Ксения Петровна оторвалась от компьютера и посмотрела на Тему. Тема нахмурился, пытаясь вспомнить, где он встречал, — если встречал вообще, — эту подчеркнуто старомодно одетую, аккуратно завитую пожилую женщину с напудренными щеками, накрашенными алой помадой губами и невинно-угрожающим взглядом.
— Здравствуйте, — сказал он Ксении Петровне на всякий случай.
Выражение лица у нее моментально сделалось такое же, как у Харина, когда он увидел направленнный на него пистолет. Только теперь Тема сообразил, наконец, что это был ужас, — с недоумением пополам. Он понял, что никогда раньше не видел вблизи живого, обращенного к нему ужаса и с интересом отметил, что на остановившихся, необычно, словно в мгновенном недоуменном раздумии напряженных лицах неизменно просвечивает изрядная толика любопытства.
— Это не стекольщик, — негромко сказала Ксения Петровна, выдвигая ящик стола. Валентин Викторович обернулся к Теме.
Тема сунул руку за пояс.
Послышался металлический стук. Затейливо переворачиваясь, пистолет вывалился у него из штанины и упал на цементный крашеный пол.

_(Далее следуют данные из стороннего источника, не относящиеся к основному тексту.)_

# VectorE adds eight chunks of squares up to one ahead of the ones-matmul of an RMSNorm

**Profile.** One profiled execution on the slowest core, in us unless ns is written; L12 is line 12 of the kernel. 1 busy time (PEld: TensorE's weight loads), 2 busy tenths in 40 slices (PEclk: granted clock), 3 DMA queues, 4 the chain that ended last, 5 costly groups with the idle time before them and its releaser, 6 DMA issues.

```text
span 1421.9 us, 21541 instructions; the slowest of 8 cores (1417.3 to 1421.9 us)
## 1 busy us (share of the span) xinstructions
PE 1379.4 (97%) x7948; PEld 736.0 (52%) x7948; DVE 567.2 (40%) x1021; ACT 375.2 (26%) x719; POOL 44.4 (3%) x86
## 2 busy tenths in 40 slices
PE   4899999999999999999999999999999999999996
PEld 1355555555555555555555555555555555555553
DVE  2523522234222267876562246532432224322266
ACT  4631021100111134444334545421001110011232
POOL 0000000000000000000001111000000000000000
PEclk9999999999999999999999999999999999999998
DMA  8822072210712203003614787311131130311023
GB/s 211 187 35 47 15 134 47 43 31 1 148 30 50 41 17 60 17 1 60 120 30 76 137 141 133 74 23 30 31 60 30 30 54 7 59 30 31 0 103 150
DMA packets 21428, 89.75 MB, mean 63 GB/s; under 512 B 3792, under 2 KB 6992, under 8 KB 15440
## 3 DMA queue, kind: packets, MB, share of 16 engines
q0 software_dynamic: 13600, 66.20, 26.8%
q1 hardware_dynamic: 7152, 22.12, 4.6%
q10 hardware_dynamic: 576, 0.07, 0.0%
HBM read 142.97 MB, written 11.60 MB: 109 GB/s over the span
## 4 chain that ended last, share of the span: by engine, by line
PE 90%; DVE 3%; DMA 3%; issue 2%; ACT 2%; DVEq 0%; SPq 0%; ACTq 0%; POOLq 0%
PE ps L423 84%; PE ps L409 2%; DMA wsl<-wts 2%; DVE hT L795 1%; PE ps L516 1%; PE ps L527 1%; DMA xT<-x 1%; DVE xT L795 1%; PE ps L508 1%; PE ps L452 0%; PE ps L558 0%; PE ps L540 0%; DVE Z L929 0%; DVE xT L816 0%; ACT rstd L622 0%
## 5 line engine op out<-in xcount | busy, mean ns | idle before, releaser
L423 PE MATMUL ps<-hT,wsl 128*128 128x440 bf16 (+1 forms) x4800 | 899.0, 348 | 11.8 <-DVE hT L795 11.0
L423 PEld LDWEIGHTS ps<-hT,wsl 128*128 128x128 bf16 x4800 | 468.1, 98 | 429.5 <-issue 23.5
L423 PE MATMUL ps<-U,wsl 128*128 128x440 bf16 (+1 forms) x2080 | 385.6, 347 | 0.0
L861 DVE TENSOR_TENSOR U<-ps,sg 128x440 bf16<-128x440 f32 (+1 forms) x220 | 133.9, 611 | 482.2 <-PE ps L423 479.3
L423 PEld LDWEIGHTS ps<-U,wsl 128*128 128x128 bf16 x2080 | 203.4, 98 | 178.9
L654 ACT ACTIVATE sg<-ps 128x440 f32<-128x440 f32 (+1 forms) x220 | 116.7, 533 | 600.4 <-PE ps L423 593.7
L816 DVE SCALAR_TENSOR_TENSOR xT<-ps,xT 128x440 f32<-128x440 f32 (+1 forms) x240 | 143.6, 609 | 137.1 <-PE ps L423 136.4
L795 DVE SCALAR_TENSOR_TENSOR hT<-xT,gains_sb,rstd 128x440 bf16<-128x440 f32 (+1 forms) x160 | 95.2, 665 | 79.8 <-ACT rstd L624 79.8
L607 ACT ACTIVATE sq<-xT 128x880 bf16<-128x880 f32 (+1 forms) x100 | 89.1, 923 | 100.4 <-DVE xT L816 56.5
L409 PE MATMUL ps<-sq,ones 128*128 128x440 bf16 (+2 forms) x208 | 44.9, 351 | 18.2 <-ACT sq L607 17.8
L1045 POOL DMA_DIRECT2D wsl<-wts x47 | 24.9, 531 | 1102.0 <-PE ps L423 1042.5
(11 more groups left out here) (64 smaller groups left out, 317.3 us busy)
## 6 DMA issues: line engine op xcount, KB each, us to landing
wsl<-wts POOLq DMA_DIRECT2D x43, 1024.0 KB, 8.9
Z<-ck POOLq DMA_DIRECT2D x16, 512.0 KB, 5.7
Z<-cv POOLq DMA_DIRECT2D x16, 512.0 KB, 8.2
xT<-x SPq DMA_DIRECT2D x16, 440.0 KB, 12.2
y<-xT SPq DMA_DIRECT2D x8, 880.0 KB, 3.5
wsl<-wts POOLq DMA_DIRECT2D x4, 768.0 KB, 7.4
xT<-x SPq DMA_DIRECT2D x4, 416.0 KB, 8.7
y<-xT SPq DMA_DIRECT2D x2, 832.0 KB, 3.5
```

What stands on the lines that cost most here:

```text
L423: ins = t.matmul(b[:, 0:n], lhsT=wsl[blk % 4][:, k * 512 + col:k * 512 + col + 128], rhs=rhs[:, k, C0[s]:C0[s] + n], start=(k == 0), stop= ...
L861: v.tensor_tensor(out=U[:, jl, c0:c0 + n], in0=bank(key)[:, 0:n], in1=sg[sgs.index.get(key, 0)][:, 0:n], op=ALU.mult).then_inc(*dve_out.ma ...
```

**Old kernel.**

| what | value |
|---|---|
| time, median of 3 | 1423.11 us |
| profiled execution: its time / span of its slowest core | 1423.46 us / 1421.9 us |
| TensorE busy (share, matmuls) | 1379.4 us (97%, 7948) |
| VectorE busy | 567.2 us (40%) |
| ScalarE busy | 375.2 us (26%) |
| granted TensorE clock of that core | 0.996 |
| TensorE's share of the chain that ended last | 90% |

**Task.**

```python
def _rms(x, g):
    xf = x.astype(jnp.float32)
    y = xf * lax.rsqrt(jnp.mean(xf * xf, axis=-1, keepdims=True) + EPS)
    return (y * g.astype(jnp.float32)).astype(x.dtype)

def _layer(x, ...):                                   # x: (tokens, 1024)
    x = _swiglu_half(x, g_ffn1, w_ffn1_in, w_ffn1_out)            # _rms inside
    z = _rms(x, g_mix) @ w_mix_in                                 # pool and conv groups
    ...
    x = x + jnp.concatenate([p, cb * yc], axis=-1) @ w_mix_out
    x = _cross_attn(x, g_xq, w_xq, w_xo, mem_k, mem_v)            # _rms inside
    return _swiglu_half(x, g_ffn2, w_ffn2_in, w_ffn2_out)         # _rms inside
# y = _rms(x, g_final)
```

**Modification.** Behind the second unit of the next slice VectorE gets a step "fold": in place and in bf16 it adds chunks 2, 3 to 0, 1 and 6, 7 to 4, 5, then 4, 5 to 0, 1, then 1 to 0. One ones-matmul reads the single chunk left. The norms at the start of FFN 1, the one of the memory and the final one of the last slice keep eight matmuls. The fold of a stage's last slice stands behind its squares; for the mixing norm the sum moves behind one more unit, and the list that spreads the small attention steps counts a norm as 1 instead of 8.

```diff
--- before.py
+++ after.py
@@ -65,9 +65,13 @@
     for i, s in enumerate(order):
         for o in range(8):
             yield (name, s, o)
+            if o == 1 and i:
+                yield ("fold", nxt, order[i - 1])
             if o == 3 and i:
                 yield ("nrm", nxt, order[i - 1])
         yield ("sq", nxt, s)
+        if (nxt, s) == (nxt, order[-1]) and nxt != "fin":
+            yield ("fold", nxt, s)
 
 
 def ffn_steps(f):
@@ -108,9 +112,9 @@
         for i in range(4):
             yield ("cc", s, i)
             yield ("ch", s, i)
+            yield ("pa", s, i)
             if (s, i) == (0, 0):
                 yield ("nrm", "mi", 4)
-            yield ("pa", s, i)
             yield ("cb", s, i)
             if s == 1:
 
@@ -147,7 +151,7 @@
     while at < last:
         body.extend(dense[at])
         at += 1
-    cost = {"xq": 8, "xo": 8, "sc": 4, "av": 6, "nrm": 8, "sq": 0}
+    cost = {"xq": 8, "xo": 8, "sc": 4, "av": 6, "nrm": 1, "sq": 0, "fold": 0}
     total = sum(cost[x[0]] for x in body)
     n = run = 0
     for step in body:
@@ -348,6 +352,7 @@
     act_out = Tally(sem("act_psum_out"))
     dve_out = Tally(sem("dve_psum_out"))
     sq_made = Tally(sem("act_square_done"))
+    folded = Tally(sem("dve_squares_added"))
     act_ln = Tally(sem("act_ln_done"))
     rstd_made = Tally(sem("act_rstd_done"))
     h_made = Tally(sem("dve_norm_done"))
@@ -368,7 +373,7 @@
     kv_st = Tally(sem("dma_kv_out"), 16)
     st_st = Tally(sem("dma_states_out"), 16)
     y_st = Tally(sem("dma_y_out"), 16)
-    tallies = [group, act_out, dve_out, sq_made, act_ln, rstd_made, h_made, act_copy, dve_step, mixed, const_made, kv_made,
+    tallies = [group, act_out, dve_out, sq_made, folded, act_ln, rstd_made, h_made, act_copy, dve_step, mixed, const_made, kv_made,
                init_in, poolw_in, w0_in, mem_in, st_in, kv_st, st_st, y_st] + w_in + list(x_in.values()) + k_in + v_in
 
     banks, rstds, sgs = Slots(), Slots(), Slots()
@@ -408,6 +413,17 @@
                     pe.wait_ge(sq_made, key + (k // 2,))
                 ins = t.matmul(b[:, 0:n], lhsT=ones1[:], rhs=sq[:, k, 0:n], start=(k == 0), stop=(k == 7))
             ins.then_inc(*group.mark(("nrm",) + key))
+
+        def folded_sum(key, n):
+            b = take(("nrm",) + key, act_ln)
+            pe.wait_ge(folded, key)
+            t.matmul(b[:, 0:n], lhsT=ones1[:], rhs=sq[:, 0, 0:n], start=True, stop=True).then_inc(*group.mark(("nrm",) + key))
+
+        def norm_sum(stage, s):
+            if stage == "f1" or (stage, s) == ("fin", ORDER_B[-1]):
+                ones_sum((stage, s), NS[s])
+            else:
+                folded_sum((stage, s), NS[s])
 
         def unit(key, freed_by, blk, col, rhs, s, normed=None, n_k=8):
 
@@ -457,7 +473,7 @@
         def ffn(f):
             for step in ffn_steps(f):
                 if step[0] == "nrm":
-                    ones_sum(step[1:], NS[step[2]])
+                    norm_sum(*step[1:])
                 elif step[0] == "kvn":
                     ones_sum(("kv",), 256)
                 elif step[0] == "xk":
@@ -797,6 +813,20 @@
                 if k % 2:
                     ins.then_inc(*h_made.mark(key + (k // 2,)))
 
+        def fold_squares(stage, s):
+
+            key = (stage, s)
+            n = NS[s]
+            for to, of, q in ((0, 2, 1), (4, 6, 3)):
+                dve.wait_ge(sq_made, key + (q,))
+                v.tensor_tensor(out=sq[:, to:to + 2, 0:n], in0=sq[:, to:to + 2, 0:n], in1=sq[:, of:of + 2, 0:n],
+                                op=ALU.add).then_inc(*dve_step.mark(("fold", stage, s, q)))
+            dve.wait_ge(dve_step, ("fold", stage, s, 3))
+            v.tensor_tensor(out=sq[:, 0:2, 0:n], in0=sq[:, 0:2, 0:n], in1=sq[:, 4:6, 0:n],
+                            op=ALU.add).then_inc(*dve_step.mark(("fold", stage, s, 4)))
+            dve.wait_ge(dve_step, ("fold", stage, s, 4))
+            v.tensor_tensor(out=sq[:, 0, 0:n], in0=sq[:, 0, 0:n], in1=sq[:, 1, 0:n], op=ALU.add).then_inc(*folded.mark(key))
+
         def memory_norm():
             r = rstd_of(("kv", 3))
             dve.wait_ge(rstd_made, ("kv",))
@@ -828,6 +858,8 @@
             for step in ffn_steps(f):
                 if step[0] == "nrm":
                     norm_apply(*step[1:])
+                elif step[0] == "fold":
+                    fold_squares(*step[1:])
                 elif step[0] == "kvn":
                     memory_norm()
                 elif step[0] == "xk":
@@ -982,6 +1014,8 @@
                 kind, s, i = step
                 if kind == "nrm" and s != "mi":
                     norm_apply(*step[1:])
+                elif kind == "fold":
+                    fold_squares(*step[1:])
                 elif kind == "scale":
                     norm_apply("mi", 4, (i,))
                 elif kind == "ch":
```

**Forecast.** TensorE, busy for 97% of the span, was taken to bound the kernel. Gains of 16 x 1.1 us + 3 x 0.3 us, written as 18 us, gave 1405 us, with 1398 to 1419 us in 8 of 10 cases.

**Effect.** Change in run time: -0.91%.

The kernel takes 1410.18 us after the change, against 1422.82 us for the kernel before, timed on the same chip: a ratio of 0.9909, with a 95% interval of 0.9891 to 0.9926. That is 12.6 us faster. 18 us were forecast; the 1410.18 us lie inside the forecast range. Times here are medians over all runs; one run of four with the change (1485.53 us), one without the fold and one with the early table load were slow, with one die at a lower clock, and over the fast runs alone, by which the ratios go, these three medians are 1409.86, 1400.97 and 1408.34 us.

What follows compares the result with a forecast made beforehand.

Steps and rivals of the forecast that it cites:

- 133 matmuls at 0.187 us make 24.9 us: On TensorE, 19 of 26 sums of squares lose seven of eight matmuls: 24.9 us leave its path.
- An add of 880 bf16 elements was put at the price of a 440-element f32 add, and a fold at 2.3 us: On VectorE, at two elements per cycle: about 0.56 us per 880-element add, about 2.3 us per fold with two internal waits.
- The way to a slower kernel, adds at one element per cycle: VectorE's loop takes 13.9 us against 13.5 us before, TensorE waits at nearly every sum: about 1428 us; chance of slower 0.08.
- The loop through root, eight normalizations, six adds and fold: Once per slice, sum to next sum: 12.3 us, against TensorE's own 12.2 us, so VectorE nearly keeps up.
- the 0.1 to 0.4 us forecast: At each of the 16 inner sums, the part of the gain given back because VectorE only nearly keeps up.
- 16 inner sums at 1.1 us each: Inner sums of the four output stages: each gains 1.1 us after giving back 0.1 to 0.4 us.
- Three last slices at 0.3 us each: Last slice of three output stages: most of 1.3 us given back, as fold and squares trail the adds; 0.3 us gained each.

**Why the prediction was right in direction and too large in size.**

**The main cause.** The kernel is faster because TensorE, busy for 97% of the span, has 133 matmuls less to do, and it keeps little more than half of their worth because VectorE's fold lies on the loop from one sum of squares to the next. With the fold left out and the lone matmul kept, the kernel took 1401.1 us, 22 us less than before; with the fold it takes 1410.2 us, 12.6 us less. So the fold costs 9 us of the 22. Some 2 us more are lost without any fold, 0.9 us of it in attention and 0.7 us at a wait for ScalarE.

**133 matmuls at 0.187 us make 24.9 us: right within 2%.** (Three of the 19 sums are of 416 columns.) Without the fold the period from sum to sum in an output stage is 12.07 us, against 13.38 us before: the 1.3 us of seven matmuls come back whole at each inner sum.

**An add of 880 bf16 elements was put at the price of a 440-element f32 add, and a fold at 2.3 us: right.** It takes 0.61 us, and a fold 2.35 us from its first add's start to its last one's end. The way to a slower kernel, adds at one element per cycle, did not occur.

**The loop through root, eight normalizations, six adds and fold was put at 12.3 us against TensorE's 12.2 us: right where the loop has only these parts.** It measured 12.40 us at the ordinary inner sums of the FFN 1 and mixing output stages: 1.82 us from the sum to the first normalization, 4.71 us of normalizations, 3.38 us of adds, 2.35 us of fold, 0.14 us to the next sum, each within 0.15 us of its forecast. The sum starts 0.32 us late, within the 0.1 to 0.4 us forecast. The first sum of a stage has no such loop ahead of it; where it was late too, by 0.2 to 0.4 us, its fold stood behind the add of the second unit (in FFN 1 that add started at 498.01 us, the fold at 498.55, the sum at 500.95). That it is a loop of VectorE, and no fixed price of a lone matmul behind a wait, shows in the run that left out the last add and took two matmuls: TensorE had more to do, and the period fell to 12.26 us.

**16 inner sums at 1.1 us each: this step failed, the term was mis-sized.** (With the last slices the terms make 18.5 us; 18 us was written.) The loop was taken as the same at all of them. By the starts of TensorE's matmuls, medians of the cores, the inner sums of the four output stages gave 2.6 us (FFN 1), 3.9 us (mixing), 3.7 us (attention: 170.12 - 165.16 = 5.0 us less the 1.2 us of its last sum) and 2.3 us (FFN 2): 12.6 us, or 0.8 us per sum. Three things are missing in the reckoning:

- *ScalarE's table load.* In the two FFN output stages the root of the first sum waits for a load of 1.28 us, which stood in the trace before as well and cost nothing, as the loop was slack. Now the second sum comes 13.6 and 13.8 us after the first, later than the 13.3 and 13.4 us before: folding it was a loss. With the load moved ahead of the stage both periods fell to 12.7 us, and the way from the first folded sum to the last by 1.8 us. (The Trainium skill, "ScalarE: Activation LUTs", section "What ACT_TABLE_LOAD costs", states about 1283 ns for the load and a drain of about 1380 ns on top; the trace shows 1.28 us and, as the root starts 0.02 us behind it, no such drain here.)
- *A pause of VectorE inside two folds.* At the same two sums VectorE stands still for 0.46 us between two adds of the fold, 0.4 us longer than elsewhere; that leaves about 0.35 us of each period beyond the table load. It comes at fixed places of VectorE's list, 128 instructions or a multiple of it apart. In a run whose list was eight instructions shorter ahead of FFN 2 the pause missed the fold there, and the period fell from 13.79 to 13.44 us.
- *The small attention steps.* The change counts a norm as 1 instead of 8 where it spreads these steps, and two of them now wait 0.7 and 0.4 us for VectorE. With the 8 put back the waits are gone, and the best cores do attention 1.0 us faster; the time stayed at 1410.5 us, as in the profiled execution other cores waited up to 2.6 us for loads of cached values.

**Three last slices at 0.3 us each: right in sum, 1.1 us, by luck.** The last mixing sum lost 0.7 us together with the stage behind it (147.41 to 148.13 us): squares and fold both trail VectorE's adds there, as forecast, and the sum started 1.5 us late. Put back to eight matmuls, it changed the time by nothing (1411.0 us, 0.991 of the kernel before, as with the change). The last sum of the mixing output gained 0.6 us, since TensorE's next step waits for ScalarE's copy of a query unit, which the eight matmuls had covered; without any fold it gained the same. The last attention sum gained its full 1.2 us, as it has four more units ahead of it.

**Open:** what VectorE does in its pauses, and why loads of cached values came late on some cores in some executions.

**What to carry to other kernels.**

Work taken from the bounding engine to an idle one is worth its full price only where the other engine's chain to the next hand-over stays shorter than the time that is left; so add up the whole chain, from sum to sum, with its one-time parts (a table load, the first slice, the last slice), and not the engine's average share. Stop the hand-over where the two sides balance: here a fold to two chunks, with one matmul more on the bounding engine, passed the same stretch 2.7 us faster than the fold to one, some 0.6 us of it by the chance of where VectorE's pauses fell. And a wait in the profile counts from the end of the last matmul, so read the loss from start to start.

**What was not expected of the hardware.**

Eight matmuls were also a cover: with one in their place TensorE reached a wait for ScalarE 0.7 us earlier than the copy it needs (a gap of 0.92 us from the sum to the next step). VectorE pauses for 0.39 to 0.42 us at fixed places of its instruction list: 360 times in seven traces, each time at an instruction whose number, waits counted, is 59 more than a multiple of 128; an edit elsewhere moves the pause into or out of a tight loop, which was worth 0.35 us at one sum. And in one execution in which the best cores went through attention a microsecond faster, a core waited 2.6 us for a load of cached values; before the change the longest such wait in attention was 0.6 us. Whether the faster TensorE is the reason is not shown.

Ксения Петровна что-то достала из ящика стола. Собираясь нагнуться за пистолетом, Тема краем глаза увидел в руке Ксении Петровны направленный на него небольшой пистолет. Ксения Петровна выстрелила.
Попала, — не столько подумал, сколько подумал, что подумал Тема. Пуля и вправду с невероятной силой ударила его в грудь, пробила его тело насквозь и вылетела с обратной стороны, просверлив по дороге позвоночник. Секунда, мгновение было как будто ножницами аккуратно выстрижено из его сознания. Потом боль, похожая больше на предмет, чем на ощущение, острая, как зубья циркульной пилы заставила его мозг взорваться, расплавиться, испариться. В следующее мгновение он пришел в себя, по крайней мере стал видеть снова, не так, как раньше, правда, а как будто глядя в трубочку калейдоскопа, на конце которого светилась крошечная рассыпающаяся картинка, но в этот момент вторая пуля угодила ему в голову. Его отшвырнуло к стене.
Картинка исчезла. Тема будто впитался в самого себя. Он лежал у стены, похожий на выброшенную ветошь. Он ничего уже не чувствовал снаружи, ничего не видел, он был занят одним — сердцебиением. Неожиданно оказалось, что обыкновенные сердечные сокращения, — а вместе с ними дыхание, кровообращение, нервная координация и вся остальная жизнедеятельность — требуют нечеловеческих усилий.
Он старался. Мышцы сокращались невпопад, некоторые уже только беспомощно подрагивали, вибрировали, дергались из последних сил. Сердце вдруг остановилось. Он попробовал еще раз вдохнуть и сладчайший ласковый воздух неожиданно и плавно втек к нему в легкие — и остался там, даже не успев по-настоящему окислиться.
Тема почувствовал облегчение. По крайней мере теперь не нужно было так невыносимо напрягаться, чтобы сохранять в движении остатки телесной механики. Он попытался пошевелиться, но не ощутил ничего — ни движения, ни его отсутствия.
«Глупо», подумал он, вспомнив про Веру, «всякий раз, как порисоваться захочешь, никогда ничего хорошего не получается. Никогда». Он вспомнил, как учил Кореянку Хо текилу пить и вместо соли насыпал на ладонь растворимый витамин «С» из аэрофлотовского пакетика.
Перед его глазами был теперь угол потолка и две стены, неторопливо заплывавшие по крям непроглядной, невидимой мглой. Он услышал шаги. Валентин Викторович наклонился над ним, словно в колодец заглянул.